O.K., that clears up things a great deal -- but also reinfornces my concerns
about LSIDs for specimen data.  What happens when Bishop Museum sends a
specimen (or an entire collection -- but not all of the collections) to
Smithsonian? If Bishop Museum still maintained lsid.bishopmuseum.org for its
other collections, then the specimen would presumably need a new LSID based
on lsid.Smithsonian.gov.  Is there a protocol for a request coming into
lsid.bishopmuseum.org to be automatically re-routed to lsid.Smithsonian.gov
for just those specimens flagged as transferred?  If so, then I would feel
(slightly) more comfortable with LSIDs if the issuing organizations would
agree to use some sort of independently unique value for <ObjectID>, that
that portion would be preserved along with the specimen object.

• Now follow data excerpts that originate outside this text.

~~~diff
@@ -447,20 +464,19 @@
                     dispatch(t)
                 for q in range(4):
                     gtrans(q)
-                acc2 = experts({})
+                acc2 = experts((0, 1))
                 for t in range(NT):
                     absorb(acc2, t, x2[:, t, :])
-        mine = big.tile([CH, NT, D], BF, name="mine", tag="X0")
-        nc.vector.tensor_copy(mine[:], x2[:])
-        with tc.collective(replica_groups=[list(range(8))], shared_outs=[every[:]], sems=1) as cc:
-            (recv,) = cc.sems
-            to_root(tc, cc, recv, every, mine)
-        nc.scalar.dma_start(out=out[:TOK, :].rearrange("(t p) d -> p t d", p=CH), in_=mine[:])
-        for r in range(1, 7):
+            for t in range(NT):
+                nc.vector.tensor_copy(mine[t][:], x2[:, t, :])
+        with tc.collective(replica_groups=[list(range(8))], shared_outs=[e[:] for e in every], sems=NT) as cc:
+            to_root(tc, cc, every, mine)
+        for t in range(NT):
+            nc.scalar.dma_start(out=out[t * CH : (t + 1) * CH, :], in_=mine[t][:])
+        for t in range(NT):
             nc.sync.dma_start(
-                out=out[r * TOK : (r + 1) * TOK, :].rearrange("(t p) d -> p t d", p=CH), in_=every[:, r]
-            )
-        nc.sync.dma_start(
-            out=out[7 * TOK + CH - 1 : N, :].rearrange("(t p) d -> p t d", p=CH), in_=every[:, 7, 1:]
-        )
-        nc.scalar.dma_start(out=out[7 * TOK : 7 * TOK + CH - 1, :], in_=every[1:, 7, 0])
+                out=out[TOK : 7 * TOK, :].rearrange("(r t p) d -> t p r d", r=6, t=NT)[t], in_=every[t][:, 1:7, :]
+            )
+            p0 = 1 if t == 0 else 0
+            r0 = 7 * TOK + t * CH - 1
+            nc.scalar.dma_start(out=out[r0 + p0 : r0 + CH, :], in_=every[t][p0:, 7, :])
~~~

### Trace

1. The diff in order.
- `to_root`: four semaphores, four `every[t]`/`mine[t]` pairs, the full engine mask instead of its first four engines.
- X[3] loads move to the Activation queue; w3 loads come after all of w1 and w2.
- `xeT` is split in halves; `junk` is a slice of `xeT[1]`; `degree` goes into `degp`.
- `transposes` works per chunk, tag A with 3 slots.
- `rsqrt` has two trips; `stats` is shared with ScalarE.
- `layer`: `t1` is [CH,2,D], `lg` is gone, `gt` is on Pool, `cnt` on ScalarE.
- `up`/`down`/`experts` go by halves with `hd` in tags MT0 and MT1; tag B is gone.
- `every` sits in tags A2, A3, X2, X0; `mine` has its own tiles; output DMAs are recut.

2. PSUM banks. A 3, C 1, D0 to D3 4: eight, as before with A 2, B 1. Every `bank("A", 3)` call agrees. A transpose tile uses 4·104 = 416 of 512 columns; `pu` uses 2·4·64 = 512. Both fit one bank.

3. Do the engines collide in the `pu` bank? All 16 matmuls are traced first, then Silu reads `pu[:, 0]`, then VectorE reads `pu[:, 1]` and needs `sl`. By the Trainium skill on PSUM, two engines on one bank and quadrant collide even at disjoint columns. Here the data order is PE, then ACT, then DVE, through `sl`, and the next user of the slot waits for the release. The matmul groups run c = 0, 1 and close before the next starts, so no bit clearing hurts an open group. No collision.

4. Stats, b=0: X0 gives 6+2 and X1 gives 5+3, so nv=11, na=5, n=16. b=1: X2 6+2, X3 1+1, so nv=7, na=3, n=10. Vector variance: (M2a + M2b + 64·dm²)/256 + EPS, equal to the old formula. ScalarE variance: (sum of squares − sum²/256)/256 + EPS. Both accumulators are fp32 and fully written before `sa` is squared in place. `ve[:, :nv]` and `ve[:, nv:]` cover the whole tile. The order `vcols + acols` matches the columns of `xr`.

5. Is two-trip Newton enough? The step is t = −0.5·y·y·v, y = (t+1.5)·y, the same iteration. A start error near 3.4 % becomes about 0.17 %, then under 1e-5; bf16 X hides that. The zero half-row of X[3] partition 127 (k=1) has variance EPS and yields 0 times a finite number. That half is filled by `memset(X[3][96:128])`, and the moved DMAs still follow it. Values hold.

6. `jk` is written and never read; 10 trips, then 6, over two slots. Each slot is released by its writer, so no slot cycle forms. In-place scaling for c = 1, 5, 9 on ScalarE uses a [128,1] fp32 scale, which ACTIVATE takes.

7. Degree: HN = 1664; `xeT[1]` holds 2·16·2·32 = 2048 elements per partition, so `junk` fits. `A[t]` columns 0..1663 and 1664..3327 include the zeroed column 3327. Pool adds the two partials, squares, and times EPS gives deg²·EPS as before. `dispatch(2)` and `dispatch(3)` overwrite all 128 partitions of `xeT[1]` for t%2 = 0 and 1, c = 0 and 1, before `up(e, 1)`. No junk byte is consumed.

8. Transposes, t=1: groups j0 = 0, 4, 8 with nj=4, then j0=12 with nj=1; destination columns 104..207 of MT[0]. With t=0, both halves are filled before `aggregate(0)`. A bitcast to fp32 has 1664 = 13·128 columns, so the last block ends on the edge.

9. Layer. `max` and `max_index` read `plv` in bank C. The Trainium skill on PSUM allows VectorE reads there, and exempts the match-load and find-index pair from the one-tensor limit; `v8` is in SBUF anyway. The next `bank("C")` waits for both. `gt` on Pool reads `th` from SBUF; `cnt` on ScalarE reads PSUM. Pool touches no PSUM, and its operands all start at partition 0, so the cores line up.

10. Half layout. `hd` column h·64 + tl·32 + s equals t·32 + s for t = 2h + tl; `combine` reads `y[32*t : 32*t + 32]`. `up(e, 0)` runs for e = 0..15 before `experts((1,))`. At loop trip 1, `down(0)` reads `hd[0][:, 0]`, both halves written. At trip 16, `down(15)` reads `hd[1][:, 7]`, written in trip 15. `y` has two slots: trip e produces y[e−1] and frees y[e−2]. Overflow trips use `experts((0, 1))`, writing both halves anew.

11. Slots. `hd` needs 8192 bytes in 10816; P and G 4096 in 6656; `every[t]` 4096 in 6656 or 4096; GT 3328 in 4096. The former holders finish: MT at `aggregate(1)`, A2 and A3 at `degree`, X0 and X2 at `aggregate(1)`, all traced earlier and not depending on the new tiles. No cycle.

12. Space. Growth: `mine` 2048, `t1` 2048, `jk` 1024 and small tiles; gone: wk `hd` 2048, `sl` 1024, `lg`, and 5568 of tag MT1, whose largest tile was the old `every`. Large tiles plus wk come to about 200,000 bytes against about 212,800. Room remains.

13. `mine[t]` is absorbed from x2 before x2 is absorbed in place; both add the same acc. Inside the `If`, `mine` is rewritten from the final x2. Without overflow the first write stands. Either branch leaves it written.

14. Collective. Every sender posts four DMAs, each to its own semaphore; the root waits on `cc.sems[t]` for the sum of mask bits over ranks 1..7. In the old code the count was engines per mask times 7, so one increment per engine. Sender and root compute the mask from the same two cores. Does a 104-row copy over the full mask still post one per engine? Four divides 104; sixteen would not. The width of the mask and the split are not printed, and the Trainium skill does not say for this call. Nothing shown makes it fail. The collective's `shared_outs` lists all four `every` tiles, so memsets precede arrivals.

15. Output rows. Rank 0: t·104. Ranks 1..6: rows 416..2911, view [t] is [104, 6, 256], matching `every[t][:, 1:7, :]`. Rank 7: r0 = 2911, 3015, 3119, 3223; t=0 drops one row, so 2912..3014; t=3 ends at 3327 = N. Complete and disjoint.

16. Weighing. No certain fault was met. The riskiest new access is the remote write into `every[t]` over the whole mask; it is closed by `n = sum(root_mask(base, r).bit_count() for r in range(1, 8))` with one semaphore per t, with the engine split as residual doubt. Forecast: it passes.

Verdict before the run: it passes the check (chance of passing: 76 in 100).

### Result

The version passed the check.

Of course, there is also the problem I alluded to earlier, where a specimen
object with a GUID is fractioned and in need of new IDs - but this is a
general problem which will need to be dealt with no matter the GUID scheme
that is adopted.
...
* data and metadata
With LSIDs there's a big difference between the data and metadata of an
LSID - and I think this is going to be the biggest challenge in deciding
how to use them in our context.  What's the data?  What's the metadata?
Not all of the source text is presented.